Some people thought it’d be awesome to write an emulator for the Z80—a processor closely related to the Altair’s Intel 8080—and then thought it needed a simulation of the Altair’s control panel on top of it. So if you’ve ever wondered what it was like to use a computer in 1975, you can run the Altair on your Macbook:

Altair 8800

Installing it

You can download Z80 pack from the FTP server available here. You’re looking for the latest Z80 pack release, something like z80pack-1.26.tgz.

First unpack the file:

$ tar -xvf z80pack-1.26.tgz

Move into the unpacked directory:

$ cd z80pack-1.26

The control panel simulation is based on a library called frontpanel. You’ll have to compile that library first. If you move into the frontpanel directory, you will find a README file listing the libraries own dependencies. Your experience here will almost certainly differ from mine, but perhaps my travails will be illustrative. I had the dependencies installed, but via Homebrew. To get the library to compile I just had to make sure that /usr/local/include was added to Clang’s include path in Makefile.osx.
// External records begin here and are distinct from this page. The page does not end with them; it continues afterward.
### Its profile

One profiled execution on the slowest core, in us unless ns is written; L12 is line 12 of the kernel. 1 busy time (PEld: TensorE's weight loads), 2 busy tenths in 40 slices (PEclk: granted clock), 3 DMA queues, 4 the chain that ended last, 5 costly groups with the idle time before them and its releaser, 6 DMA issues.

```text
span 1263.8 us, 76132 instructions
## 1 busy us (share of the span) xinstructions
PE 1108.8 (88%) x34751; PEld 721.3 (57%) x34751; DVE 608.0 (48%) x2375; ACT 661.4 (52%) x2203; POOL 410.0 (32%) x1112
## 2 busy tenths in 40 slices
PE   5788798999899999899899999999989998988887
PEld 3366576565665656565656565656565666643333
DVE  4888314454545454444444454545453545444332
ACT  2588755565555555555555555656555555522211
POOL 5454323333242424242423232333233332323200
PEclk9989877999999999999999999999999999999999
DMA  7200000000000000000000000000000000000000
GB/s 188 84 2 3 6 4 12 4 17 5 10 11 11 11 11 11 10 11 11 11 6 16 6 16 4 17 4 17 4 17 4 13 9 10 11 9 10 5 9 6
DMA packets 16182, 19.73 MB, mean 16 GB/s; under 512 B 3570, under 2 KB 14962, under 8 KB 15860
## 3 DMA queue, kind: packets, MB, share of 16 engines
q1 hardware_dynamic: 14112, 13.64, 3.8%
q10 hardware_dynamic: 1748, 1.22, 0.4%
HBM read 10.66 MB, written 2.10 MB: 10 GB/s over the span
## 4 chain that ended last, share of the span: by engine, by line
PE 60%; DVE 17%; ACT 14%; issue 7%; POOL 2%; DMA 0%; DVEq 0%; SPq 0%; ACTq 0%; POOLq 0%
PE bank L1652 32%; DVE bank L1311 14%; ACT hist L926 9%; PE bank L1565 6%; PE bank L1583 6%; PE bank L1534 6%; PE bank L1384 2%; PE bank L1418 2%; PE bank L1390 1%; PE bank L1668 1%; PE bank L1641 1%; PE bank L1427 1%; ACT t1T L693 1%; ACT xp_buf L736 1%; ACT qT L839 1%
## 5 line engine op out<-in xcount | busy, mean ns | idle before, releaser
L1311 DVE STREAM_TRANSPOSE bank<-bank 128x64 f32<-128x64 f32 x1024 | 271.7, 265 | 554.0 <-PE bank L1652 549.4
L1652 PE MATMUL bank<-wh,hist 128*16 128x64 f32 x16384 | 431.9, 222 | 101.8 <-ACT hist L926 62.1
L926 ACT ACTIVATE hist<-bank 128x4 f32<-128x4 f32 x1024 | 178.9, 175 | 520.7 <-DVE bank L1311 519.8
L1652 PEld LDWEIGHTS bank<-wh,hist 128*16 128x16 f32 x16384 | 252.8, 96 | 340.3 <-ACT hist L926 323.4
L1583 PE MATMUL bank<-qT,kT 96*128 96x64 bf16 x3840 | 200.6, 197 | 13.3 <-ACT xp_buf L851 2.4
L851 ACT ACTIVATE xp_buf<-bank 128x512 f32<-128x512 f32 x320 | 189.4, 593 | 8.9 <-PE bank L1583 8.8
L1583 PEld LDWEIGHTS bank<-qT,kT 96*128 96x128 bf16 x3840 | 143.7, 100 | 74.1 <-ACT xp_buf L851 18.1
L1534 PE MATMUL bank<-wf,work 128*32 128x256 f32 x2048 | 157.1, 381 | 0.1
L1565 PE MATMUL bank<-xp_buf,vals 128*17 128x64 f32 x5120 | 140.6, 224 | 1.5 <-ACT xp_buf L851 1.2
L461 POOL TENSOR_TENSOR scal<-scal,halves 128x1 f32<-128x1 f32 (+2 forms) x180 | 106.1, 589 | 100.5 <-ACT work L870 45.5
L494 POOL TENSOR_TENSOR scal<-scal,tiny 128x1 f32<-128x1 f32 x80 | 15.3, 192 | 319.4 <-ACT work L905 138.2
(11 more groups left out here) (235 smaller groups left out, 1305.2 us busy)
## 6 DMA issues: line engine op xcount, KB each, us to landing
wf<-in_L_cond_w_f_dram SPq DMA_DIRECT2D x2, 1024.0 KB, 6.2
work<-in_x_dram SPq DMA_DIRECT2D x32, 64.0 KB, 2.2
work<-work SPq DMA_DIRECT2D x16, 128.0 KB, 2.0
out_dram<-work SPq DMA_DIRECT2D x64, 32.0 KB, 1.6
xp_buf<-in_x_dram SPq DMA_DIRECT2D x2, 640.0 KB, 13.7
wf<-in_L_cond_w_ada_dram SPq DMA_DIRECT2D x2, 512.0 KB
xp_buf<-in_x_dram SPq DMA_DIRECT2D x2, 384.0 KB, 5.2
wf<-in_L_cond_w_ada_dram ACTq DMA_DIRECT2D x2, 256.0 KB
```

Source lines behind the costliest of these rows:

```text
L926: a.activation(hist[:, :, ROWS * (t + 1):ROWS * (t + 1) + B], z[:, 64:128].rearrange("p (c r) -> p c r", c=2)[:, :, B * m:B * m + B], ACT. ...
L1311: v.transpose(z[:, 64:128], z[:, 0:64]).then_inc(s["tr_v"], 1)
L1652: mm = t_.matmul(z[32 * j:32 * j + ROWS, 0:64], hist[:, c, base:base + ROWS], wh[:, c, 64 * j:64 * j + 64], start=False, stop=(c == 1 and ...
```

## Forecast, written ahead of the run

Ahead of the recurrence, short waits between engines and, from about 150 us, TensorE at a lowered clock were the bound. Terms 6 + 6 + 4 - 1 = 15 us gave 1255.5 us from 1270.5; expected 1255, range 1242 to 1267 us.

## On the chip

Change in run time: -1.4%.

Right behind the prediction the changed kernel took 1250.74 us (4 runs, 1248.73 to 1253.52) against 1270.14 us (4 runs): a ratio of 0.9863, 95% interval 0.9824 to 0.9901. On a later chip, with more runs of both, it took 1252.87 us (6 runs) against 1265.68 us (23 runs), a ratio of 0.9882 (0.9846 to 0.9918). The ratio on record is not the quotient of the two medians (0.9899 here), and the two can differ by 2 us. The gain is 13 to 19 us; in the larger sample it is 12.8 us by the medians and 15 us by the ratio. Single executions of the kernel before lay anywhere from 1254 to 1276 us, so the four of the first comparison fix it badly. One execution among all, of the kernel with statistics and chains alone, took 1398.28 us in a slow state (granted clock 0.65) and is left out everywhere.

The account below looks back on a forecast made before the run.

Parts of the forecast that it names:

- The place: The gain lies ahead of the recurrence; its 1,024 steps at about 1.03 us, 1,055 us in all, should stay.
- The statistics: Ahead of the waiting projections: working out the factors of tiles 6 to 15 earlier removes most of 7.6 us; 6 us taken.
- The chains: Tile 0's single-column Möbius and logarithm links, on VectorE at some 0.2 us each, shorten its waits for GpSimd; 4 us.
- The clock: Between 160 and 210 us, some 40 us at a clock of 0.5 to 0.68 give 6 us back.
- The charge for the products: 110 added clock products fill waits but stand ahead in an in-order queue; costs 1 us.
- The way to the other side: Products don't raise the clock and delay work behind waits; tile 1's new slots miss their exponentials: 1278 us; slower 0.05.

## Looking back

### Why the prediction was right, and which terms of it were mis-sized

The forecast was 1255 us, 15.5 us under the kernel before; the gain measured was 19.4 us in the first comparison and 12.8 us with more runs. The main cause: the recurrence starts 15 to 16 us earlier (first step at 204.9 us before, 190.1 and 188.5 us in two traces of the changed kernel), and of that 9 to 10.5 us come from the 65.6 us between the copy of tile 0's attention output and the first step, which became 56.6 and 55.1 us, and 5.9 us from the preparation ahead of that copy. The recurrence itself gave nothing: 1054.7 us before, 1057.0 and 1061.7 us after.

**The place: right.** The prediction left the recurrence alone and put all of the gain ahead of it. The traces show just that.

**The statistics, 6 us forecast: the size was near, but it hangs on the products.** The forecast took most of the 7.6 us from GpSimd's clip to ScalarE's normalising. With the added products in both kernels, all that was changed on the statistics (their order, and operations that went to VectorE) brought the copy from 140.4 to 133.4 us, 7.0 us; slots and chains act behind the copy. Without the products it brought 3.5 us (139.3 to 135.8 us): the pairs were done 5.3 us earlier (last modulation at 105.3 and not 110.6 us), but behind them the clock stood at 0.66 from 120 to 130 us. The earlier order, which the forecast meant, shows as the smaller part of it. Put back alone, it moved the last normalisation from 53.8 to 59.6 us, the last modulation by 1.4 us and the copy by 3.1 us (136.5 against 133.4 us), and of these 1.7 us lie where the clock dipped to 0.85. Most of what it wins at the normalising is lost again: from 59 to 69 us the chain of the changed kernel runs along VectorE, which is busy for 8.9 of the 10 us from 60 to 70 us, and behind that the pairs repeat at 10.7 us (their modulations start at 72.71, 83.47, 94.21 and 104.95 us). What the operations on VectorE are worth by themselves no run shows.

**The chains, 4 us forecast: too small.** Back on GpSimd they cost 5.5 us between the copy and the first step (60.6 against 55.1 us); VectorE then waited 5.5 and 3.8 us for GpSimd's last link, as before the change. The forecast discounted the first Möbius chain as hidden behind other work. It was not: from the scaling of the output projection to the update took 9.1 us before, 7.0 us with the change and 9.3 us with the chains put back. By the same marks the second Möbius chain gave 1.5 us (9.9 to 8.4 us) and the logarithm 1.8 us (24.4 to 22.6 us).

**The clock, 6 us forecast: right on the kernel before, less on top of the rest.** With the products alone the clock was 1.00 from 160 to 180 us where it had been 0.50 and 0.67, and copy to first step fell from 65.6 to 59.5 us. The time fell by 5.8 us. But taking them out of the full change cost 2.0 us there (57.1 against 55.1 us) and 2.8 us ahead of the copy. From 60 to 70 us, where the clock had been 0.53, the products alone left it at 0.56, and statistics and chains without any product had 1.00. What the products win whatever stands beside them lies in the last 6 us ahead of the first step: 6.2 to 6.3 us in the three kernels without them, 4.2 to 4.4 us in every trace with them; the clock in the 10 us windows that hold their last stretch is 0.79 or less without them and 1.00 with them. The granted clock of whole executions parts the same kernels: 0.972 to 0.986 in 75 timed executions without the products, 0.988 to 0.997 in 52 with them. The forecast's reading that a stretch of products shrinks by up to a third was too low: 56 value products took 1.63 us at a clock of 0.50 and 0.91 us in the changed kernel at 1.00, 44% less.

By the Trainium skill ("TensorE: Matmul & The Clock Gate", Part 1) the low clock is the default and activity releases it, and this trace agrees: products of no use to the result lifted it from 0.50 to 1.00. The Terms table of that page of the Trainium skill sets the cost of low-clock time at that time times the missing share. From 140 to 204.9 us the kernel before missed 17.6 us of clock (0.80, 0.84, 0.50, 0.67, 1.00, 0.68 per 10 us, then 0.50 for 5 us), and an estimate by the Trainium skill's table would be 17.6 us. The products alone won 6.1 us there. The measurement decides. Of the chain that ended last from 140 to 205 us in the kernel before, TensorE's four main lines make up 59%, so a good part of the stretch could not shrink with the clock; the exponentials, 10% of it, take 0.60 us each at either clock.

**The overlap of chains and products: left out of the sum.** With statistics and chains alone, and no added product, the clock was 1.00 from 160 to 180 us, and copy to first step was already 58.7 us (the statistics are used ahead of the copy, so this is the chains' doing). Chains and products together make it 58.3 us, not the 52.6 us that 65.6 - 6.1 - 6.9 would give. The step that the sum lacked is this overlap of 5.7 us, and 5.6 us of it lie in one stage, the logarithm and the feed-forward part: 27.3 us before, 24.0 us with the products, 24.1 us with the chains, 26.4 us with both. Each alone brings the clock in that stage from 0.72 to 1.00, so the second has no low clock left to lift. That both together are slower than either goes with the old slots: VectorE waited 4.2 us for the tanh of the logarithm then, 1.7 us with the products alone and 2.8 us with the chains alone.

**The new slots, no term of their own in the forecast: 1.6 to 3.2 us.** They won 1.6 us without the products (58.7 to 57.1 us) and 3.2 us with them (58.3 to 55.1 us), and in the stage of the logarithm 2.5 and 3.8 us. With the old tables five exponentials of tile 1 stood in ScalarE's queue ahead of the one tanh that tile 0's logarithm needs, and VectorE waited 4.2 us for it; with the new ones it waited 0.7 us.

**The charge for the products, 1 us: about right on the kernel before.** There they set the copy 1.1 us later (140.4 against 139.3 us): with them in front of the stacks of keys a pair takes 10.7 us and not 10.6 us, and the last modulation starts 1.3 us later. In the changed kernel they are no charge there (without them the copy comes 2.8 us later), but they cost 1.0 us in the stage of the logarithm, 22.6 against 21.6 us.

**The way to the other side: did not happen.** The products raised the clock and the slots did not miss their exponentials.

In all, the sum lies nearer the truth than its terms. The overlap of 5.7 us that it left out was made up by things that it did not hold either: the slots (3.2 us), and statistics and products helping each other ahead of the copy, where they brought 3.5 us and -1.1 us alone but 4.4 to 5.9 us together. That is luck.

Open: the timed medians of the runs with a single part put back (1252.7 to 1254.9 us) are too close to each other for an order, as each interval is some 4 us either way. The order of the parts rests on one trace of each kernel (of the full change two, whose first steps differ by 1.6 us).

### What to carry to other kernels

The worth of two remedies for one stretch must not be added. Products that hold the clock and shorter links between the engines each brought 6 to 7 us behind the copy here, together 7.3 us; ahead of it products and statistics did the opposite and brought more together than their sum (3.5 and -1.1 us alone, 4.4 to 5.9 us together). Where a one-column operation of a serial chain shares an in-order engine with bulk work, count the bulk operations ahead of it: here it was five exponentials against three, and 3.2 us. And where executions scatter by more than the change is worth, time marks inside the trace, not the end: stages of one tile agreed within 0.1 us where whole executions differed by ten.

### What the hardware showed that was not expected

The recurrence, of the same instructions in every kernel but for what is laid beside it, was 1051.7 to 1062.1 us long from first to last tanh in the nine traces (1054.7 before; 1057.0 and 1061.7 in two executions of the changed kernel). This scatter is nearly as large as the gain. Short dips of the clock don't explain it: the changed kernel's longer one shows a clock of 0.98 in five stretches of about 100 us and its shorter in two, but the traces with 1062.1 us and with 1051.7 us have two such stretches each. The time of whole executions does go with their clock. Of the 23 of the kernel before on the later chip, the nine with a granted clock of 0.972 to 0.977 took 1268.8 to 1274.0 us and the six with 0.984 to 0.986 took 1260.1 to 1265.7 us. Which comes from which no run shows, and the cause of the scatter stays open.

If you’ve satisfied the dependencies, you should be able to compile the library (we’re now in z80pack-1.26/frontpanel:

$ make -f Makefile.osx ...
$ make -f Makefile.osx clean

You should end up with libfrontpanel.so. I copied this to /usr/local/lib.

The Altair simulator is under z80pack-1.26/altairsim. You now need to compile the simulator itself. Move into z80pack-1.26/altairsim/srcsim and run make once more:

$ make -f Makefile.osx ...
$ make -f Makefile.osx clean

That process will create an executable called altairsim one level up in z80pack-1.26/altairsim. Run that executable and you should see that iconic Altair control panel!

And if you really want to nerd out, read through the original Altair manual.